"May I Speak?": Multi-modal Attention Guidance in Social VR Group Conversations
Geonsun Lee, Dae Yeol Lee, Guan-Ming Su, Dinesh Manocha
TL;DR
This work tackles turn-taking in social VR by introducing a diegetic, multi-modal attention guidance framework that uses light and spatial audio to direct users to new speakers. Grounded in a formative group interview and a controlled evaluation, the method adapts cue intensity via engagement cues such as head-body rotation and gaze, employing environment light, point light, spotlight, signaling sounds, and dynamic volume adjustments. Results show significantly faster response times, higher perceived conversation satisfaction, and stronger user preference for the proposed Light-Audio approach over baselines like Text-Icon and SGD. The study demonstrates the practical potential of diegetic, multi-modal cues to improve presence and conversational smoothness in VR meetings, while acknowledging limitations and outlining directions for personalization, larger-scale multi-speaker scenarios, and real-world deployments.
Abstract
In this paper, we present a novel multi-modal attention guidance method designed to address the challenges of turn-taking dynamics in meetings and enhance group conversations within virtual reality (VR) environments. Recognizing the difficulties posed by a confined field of view and the absence of detailed gesture tracking in VR, our proposed method aims to mitigate the challenges of noticing new speakers attempting to join the conversation.
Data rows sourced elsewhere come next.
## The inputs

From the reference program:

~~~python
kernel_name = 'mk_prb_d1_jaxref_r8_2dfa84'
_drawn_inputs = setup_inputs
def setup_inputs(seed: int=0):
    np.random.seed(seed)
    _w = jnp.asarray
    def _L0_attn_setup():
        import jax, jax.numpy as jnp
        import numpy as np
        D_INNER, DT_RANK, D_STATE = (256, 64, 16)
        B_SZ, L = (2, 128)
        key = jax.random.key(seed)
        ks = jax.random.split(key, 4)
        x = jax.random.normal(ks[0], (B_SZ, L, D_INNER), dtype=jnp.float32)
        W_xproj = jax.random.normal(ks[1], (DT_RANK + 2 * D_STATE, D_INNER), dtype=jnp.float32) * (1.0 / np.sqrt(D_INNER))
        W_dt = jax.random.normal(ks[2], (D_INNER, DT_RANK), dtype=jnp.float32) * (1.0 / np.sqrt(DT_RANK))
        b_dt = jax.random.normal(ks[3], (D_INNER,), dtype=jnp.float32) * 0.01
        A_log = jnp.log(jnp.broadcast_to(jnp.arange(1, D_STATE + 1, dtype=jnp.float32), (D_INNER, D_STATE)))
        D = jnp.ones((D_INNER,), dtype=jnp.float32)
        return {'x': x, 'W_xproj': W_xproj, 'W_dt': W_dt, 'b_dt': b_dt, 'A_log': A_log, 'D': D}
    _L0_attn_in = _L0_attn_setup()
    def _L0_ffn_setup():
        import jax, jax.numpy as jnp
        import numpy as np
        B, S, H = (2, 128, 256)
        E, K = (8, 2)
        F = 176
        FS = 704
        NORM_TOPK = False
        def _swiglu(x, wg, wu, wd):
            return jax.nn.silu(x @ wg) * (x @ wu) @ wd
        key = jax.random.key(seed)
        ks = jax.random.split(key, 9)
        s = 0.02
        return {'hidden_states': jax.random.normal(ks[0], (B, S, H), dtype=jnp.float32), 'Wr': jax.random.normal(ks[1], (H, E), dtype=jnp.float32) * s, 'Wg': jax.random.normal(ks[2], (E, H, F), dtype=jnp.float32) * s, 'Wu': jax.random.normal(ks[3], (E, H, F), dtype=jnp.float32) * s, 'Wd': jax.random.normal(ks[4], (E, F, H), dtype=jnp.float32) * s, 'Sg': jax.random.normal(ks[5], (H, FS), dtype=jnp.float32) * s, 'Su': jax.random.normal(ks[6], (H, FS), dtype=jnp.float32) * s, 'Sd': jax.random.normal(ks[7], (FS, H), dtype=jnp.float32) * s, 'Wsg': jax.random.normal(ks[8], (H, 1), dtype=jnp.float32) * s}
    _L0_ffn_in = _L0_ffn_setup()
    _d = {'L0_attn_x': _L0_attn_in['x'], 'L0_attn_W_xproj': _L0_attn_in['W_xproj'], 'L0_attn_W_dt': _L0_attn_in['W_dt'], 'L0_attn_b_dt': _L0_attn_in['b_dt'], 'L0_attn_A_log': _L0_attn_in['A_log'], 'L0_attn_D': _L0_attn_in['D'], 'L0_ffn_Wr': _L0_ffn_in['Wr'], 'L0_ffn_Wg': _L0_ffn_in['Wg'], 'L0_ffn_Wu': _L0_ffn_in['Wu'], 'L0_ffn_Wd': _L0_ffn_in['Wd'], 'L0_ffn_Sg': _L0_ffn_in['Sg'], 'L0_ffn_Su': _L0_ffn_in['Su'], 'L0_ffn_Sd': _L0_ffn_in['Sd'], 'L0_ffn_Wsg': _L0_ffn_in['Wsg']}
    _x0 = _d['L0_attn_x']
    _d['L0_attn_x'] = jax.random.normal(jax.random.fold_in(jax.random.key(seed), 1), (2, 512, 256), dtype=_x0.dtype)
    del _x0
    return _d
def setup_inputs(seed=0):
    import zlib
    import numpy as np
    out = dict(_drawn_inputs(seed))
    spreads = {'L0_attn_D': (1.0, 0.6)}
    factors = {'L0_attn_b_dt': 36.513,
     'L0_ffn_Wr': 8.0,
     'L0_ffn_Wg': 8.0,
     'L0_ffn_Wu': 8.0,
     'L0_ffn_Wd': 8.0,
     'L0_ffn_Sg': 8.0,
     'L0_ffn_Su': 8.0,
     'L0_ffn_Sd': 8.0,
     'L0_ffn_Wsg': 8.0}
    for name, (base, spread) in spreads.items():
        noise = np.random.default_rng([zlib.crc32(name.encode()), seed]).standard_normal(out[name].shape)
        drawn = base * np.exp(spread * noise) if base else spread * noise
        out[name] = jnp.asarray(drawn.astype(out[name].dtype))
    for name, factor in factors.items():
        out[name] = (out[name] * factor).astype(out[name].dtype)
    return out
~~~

This approach tailors attention guidance, providing a nuanced experience for highly engaged participants while offering subtler cues for those less engaged, thereby enriching the overall meeting dynamics. Through group interview studies, we gathered insights to guide our design, resulting in a prototype that employs "light" as a diegetic guidance mechanism, complemented by spatial audio. The combination creates an intuitive and immersive meeting environment, effectively directing users' attention to new speakers. An evaluation study, comparing our method to state-of-the-art attention guidance approaches, demonstrated significantly faster response times (p < 0.001), heightened perceived conversation satisfaction (p < 0.001), and preference (p < 0.001) for our method. Our findings contribute to the understanding of design implications for VR social attention guidance, opening avenues for future research and development.